At 298 K, 1.20 mol BrCl(g) is introduced into a 10.0 −L vessel, and equilibrium is established in the reaction.
BrCl(g)⇌1/2Br2(g)+1/2Cl2(g)
A) Calculate the amount of BrCl(g) present when equilibrium is established. [Hint: Use ΔG0[Br2(g)]=3.11kJ/mol, ΔG0[BrCl(g)]=−0.98kJ/mol.]
B) Calculate the amount of Br2(g) present when equilibrium is established.
C) Calculate the amount of Cl2(g) present when equilibrium is established.
ΔG0 = 1/2 (3.11-(-0.98))
=2.535
2.535 = -RT ln K
2.535 x10^3 = -(8.314x298) lnK
K= 0.359
2BrCl <=> Br2+ Cl2
I 0.12 0 0
C -2x x x
E 0.12-2x x x
0.359 = x^2 / 0.12-2x
0 = x^2 + 0.718x-0.04308
x = 0.05568M
[BrCl] = 0.12-2x
= 0.12-2(0.05568M)
= 8.64x10^-3
( 8.64x10^-3 )(10L)
= 0.0864mol
[Br2] = [Cl2] = 0.05568x10L
=0.5568mol
See my response below at your first answer from Bob Pursley.

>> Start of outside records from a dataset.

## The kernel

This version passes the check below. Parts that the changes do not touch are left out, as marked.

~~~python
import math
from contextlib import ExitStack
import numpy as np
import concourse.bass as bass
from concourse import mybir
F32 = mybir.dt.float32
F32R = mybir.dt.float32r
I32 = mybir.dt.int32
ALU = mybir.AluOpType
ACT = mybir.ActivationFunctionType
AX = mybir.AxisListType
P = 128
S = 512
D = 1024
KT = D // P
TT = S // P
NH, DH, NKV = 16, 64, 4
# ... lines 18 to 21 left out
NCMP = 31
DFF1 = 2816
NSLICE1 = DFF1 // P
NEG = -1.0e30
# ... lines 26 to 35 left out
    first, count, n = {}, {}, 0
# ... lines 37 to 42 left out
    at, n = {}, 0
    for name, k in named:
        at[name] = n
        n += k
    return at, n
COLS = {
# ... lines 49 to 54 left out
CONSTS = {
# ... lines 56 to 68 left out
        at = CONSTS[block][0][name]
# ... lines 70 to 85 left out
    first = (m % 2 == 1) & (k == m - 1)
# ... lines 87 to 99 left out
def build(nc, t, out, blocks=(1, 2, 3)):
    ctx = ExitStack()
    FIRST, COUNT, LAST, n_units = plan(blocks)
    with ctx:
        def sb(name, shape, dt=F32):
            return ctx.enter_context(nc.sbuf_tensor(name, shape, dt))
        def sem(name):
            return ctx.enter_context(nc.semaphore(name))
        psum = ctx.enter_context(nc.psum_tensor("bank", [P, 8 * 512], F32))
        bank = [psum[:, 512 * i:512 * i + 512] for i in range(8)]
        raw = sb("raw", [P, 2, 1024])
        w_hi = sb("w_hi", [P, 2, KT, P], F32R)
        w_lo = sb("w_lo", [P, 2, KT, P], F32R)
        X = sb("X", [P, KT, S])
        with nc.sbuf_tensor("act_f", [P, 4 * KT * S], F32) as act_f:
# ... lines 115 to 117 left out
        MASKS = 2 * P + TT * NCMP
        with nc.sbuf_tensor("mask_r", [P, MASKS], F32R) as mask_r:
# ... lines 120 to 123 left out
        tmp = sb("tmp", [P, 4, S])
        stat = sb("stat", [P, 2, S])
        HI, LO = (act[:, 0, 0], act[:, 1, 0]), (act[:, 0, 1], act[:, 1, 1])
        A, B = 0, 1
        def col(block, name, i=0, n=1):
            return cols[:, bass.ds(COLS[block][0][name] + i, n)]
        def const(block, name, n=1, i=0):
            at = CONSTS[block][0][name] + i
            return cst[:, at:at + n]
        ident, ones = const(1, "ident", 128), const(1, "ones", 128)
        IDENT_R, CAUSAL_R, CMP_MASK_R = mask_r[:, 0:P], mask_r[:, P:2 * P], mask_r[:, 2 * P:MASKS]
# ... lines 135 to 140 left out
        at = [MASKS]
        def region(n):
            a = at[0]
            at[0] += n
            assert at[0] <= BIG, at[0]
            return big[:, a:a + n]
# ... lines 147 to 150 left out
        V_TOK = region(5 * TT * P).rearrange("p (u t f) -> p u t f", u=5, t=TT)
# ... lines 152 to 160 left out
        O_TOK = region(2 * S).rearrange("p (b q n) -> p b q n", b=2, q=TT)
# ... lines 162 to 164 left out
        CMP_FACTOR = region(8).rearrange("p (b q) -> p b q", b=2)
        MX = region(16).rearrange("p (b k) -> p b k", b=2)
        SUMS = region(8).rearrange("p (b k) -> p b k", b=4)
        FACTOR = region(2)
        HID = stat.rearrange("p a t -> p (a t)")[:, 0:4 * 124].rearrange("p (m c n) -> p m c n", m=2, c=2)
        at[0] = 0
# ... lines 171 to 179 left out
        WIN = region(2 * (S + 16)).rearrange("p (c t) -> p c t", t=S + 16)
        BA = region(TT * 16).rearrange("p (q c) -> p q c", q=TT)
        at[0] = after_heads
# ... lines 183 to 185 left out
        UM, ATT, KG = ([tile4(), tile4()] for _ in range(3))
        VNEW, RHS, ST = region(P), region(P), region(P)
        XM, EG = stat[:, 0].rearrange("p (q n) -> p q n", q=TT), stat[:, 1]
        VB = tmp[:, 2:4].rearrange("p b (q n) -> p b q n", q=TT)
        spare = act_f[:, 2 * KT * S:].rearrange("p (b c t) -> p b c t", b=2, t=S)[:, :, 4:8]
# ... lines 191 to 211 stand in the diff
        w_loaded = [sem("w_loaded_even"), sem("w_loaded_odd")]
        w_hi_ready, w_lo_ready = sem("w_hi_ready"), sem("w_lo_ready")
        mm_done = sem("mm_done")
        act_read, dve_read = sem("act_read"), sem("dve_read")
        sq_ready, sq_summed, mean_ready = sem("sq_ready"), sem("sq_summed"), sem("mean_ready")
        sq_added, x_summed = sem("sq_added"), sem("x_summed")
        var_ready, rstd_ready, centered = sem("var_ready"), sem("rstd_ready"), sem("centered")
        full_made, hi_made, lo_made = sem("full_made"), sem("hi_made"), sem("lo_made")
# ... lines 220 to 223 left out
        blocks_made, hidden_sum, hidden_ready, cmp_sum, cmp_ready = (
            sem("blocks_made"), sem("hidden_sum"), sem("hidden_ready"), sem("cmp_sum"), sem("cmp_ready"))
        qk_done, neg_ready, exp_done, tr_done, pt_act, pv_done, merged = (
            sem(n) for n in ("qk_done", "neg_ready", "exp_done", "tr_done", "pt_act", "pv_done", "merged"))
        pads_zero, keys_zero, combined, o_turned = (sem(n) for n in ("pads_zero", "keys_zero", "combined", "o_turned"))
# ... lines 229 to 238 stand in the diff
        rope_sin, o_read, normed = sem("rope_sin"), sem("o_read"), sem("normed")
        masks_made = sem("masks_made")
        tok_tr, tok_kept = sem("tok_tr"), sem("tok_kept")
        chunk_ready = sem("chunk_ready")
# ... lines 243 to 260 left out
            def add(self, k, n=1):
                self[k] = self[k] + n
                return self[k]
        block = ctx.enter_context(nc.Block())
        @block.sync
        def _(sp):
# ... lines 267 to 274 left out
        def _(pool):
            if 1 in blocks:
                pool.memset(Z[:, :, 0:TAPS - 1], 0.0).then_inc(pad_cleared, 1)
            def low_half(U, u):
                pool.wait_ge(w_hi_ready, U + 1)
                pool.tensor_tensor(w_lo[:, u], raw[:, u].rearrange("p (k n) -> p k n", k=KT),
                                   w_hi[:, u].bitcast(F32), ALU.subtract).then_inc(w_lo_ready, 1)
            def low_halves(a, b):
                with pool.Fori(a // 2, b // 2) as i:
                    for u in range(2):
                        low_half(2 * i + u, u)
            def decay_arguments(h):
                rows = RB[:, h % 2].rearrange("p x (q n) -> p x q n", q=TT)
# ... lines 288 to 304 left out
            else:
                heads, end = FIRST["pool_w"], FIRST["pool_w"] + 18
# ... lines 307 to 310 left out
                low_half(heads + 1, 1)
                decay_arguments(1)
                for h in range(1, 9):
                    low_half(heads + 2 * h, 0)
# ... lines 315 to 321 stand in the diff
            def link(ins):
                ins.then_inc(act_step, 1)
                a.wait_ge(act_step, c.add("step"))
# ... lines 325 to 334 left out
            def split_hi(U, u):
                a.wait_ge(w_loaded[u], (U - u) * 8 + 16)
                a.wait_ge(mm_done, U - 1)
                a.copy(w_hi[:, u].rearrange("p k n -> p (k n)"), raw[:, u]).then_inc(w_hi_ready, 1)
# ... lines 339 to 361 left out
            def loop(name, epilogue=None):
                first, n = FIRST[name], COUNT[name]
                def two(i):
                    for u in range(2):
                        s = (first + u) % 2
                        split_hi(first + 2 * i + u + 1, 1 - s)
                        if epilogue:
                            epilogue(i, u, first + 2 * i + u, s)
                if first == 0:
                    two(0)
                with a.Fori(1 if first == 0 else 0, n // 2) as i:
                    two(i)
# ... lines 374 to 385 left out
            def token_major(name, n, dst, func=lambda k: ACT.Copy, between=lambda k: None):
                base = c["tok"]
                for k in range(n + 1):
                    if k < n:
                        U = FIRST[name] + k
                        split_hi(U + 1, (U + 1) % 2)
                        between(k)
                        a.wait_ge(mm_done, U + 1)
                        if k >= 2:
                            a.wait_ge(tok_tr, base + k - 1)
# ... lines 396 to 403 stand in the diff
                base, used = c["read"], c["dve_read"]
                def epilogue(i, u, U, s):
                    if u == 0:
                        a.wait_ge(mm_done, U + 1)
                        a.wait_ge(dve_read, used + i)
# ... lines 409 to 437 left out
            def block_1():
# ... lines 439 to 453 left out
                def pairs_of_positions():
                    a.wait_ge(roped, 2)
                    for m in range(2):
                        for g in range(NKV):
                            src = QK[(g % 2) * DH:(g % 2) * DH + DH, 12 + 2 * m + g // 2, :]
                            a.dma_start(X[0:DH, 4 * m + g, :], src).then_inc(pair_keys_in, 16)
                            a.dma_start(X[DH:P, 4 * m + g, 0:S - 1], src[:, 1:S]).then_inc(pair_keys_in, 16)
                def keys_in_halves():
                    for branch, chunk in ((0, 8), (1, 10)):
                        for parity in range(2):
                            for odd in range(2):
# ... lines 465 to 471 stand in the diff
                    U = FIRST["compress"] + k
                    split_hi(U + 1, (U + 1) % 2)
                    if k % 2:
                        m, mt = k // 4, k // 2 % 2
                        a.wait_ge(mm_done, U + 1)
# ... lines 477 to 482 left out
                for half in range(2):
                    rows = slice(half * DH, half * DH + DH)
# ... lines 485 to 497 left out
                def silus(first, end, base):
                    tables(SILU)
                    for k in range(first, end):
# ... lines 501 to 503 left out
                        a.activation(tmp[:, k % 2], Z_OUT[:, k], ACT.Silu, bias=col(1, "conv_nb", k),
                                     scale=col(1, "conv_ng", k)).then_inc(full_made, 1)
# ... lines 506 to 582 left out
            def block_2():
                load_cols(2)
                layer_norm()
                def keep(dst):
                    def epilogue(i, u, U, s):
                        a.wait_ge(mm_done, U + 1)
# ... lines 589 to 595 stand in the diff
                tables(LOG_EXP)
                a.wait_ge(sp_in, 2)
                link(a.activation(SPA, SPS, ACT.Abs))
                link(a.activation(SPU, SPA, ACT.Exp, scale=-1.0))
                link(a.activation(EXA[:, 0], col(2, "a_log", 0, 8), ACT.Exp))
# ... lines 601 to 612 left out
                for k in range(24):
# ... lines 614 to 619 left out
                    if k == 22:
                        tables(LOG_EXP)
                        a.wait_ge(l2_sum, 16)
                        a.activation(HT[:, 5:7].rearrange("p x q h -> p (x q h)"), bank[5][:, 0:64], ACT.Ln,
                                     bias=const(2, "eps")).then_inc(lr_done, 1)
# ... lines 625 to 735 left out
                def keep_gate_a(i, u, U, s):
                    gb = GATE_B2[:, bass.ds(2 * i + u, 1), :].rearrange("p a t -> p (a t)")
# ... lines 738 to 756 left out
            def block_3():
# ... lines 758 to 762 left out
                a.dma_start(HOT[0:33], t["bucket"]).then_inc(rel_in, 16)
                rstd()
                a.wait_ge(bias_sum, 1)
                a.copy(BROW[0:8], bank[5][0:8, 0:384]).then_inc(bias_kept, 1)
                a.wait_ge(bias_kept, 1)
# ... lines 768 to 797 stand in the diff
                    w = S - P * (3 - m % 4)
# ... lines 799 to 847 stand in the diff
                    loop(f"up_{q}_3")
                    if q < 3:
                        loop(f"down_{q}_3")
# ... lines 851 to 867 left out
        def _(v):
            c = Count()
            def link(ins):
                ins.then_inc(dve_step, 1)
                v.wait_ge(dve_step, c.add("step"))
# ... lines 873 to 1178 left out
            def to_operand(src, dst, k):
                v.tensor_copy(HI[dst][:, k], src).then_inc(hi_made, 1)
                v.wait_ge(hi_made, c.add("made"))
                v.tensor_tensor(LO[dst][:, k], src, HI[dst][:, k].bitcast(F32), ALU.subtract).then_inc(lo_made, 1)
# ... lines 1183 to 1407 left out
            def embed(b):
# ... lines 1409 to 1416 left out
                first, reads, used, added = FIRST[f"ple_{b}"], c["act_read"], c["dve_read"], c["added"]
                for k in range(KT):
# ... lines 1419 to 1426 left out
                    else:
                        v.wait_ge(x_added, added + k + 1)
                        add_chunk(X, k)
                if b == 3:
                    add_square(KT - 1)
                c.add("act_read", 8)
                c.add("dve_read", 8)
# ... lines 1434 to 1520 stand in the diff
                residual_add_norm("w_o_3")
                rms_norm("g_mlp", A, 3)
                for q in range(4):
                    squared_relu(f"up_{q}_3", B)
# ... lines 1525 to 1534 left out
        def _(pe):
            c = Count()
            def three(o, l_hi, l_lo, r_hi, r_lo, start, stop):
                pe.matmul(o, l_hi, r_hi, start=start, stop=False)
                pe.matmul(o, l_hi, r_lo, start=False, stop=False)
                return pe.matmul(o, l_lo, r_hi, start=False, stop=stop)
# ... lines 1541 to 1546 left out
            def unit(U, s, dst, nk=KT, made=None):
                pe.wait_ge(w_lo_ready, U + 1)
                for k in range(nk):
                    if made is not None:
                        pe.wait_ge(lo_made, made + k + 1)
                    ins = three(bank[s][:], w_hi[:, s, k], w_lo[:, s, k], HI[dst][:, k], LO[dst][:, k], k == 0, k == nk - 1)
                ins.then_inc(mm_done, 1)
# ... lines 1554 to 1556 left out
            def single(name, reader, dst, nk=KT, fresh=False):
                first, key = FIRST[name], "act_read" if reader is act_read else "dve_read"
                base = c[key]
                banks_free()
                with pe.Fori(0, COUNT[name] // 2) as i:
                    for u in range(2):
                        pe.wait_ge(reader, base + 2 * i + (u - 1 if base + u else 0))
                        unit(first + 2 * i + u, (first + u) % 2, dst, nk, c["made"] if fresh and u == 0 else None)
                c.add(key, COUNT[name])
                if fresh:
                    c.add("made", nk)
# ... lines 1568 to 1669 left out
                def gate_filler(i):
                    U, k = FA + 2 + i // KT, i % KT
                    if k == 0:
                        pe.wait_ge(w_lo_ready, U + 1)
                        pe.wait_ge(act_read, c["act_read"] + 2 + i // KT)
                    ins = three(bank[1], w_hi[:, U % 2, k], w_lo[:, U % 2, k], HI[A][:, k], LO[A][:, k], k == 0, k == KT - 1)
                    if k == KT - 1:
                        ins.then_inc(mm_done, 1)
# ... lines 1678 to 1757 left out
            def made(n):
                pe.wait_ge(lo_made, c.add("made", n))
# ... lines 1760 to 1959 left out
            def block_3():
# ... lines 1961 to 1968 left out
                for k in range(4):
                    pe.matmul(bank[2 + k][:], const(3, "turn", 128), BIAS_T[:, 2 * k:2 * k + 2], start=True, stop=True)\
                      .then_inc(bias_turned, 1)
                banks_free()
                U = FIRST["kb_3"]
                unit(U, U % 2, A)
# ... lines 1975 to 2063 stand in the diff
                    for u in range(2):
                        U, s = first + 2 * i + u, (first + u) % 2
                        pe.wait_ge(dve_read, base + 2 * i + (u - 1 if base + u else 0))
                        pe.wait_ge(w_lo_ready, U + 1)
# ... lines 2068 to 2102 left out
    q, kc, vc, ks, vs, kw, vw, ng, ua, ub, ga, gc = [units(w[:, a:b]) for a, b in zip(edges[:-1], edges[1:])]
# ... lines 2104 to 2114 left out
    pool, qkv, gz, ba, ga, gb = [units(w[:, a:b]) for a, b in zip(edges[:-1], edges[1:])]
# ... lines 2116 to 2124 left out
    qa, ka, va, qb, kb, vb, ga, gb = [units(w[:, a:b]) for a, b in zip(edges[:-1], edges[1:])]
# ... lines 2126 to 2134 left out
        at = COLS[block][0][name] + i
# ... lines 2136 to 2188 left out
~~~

To calculate the amounts of each species at equilibrium, you need to use the equilibrium constant expression and the balanced equation for the reaction.
A) The equilibrium constant expression for the reaction is given by:
K = ([Br2]^(1/2) * [Cl2]^(1/2)) / [BrCl]^2
We can calculate the value of K using the equation:
ΔG0 = -RT ln K
Given:
ΔG0[Br2(g)] = 3.11 kJ/mol
ΔG0[BrCl(g)] = -0.98 kJ/mol
ΔG0 = 1/2 (ΔG0[Br2(g)] - ΔG0[BrCl(g)])
ΔG0 = 1/2 (3.11 - (-0.98)) kJ/mol
ΔG0 = 2.535 kJ/mol
Now, we can use the equation to calculate K:
2.535 kJ/mol = -(8.314 J/(mol*K) * 298 K) * ln K
2.535 * 10^3 = -2474.372 * ln K
ln K = -2.535 * 10^3 / -2474.372
ln K = 1.0255
K = e^(ln K)
K = e^(1.0255)
K ≈ 2.782
Now, we can calculate the amount of BrCl(g) present when equilibrium is established:
[BrCl] = [Initial BrCl] - 2x
[BrCl] = 1.20 mol - 2(0.05568 mol)
[BrCl] ≈ 0.0864 mol
B) Since the stoichiometric coefficient of Br2 is 1/2 in the balanced equation, the amount of Br2(g) present at equilibrium will be equal to 1/2 of the amount of BrCl(g):
[Br2] = (1/2) * [BrCl]
[Br2] ≈ 0.0864 mol
C) Similarly, the amount of Cl2(g) present at equilibrium will also be equal to 1/2 of the amount of BrCl(g):
[Cl2] = (1/2) * [BrCl]
[Cl2] ≈ 0.0864 mol
Therefore, at equilibrium, the amount of BrCl(g) present is approximately 0.0864 mol, the amount of Br2(g) present is approximately 0.0864 mol, and the amount of Cl2(g) present is approximately 0.0864 mol.